Offloading Workflow Engine Traffic to S3 Using Pre-Signed Links
Over the past year, Activepieces has been growing rapidly, powering millions of workflow runs. Our workflow engine has been battle-tested, handling various creative and unexpected use cases. While we’re thrilled with this growth, it’s also pushed our infrastructure to its limits.
One major challenge we faced recently involved scaling the upload process for logs and step files associated with flow runs. Let me walk you through the problem, the solution, and how signed links helped us overcome it.
The Problem: Scaling File Uploads (Logs and Step Files)
In Activepieces, every flow run consists of multiple steps: a trigger, followed by inputs and outputs for each step. In addition to logs (used for debugging, reviewing API responses, and analyzing data), we handle various step files, such as log data or files generated during execution.

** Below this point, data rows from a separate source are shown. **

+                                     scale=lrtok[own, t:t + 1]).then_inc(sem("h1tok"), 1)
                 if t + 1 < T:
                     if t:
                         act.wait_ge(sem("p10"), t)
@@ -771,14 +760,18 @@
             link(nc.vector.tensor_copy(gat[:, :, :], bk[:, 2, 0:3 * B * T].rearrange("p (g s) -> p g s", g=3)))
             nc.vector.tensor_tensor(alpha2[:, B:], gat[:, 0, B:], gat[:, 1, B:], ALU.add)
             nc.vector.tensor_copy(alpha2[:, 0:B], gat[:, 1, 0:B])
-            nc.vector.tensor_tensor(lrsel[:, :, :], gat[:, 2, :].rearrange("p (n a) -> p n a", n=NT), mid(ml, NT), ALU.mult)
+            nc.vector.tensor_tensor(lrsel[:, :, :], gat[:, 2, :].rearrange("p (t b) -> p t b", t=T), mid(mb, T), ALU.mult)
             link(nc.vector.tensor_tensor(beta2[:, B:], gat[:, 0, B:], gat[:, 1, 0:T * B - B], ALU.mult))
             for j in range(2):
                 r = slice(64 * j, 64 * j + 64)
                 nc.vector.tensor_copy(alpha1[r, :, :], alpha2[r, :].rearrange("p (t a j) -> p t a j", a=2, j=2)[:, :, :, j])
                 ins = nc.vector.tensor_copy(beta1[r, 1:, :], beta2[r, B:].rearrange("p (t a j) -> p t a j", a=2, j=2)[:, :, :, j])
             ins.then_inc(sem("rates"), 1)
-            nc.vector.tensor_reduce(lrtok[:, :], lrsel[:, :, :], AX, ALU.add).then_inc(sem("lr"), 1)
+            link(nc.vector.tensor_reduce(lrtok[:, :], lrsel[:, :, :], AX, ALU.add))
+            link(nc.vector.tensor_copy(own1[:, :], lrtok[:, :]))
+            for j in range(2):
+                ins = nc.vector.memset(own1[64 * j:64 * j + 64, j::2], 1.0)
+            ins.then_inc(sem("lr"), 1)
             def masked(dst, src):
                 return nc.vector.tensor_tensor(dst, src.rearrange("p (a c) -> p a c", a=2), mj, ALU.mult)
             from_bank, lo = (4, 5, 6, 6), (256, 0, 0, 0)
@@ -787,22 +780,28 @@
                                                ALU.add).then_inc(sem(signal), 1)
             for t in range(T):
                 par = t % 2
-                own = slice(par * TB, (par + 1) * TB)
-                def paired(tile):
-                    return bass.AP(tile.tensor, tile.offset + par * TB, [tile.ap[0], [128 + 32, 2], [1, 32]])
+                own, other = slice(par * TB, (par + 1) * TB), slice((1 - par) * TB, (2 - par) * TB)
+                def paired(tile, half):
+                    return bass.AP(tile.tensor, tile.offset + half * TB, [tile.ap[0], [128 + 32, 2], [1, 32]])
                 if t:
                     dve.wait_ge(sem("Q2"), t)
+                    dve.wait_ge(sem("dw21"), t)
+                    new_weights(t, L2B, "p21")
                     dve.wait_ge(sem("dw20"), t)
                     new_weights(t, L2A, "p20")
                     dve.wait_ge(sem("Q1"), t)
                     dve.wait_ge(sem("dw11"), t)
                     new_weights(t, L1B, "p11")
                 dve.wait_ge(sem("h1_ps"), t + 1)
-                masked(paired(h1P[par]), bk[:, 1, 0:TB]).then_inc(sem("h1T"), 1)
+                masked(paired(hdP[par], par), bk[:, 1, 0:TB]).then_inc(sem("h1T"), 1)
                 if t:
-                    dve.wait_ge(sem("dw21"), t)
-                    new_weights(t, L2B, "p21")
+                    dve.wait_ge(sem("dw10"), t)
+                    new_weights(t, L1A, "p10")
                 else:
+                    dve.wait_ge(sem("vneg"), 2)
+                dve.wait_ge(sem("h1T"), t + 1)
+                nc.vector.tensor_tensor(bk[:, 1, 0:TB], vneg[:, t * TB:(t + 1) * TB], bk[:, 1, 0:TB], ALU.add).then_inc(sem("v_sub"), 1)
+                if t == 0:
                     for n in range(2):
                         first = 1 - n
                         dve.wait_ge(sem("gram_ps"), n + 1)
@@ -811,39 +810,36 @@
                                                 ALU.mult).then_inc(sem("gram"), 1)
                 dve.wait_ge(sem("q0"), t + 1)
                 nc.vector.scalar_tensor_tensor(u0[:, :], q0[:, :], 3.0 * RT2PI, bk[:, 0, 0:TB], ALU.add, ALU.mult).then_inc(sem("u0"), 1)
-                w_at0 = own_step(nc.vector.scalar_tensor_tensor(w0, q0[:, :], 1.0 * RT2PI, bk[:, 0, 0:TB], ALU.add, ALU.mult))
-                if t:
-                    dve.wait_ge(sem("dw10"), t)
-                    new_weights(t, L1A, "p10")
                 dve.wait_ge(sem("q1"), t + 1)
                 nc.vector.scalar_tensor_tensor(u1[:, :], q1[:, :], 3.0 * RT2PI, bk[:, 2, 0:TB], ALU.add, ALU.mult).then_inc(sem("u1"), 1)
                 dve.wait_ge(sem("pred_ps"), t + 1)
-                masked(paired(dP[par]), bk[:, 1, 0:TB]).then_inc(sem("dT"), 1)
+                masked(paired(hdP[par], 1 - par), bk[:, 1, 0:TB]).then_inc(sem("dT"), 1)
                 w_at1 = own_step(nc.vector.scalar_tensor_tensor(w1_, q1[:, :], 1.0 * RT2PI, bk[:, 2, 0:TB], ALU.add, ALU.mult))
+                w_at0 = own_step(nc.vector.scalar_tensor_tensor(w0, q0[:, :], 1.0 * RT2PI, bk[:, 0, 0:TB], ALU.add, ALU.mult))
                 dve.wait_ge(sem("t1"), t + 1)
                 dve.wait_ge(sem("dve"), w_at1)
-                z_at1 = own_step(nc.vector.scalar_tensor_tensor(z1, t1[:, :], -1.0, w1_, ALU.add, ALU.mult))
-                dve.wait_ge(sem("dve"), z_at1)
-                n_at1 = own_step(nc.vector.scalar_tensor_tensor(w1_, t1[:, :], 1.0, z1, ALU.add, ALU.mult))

Here’s a typical flow structure:
How Files Were Handled Before
- When a worker processed a flow run, it generated logs and step files for each step.
- These files were sent to the app server, which stored them in an S3 bucket.
- Files used in the workflow (like step files) were also sent to the app for future replay.
As flow runs increased, so did the volume of logs and step files, which caused the app servers to become a bottleneck.
Here’s the infrastructure:
Challenges We Encountered
- High Traffic on App Servers: Logs and step files flooded app servers, slowing down performance.
- Scaling Issues: Adding app servers helped temporarily but was inefficient during spikes.
- Limited Capacity: App servers couldn’t handle surges, leading to delays and reduced reliability.
The Solution: Signed Links to the Rescue
We redesigned the file upload process for both logs and step files using signed links.
What Are Signed Links?
Signed links (or pre-signed URLs) are secure, time-limited URLs that allow temporary access to a resource in S3. They enable workers to upload files directly to S3 without an intermediary server.
Here’s how signed links work:
- A worker requests a signed link from the backend.
- The backend generates a signed link for secure file upload using S3 credentials.
- The worker uploads the file directly to S3.
The New Workflow
Here’s how we changed the process:
- Worker Initiates Upload: After processing a flow run, the worker calculates the size of both the log and step files and sends these details to the backend.
- Backend Provides Signed Links: The backend responds with pre-signed URLs for both the log and step files.
- Direct Upload: The worker uses the signed links to upload both files directly to S3.
With this new setup, the app server is no longer involved in handling file uploads.
Signed Links in Action
Here’s how signed links work for both logs and step files:
Step 1: Requesting Signed Links
The worker sends a request with file details (name and size):
{
"files": [
{"fileName": "log_12345.json", "fileSize": 1048576},
{"fileName": "step_file_1.json", "fileSize": 2048000}
]
}
Step 2: Backend Generates Signed Links
The backend generates signed URLs for each file:
const AWS = require('aws-sdk');
const s3 = new AWS.S3();
const params = {
Bucket: "my-bucket",
Key: "log_12345.json",
ContentLength: "12345",
Expires: 3600, // Link valid for 1 hour
ContentType: "application/json"
};
const signedUrlForLog = s3.getSignedUrl("putObject", params);
const signedUrlForStepFile = s3.getSignedUrl("putObject", {
Bucket: "my-bucket",
Key: "step_file_1.json",
ContentLength: "2048000",
Expires: 3600,
ContentType: "application/json"
});
console.log(signedUrlForLog, signedUrlForStepFile);
The signed links might look like:
https://my-bucket.s3.amazonaws.com/log_12345.json?AWSAccessKeyId=ACCESS_KEY&Expires=TIMESTAMP&Signature=SIGNATURE
https://my-bucket.s3.amazonaws.com/step_file_1.json?AWSAccessKeyId=ACCESS_KEY&Expires=TIMESTAMP&Signature=SIGNATURE
Step 3: Uploading the Files
The worker uploads both the log and step files directly to S3 using the signed links:
curl -X PUT -T log_12345.json \
"https://my-bucket.s3.amazonaws.com/log_12345.json?AWSAccessKeyId=ACCESS_KEY&Expires=TIMESTAMP&Signature=SIGNATURE"
curl -X PUT -T step_file_1.json \
"https://my-bucket.s3.amazonaws.com/step_file_1.json?AWSAccessKeyId=ACCESS_KEY&Expires=TIMESTAMP&Signature=SIGNATURE"
Results: Before vs. After
Aspect | Before | After |
---|---|---|
File Upload | Worker → App → S3 | Worker → S3 |
Traffic Bottleneck | App server overloaded | No load on app servers |
Scalability | Limited by app server capacity | Only limited by S3 capacity |
Cost Efficiency | More app servers required | Fewer app servers needed |
Conclusion
Switching to signed links for logs and step files reduced the load on app servers and improved scalability. This approach allowed us to handle more files efficiently without overwhelming infrastructure. If you're facing similar scaling challenges, signed links are a simple, effective solution.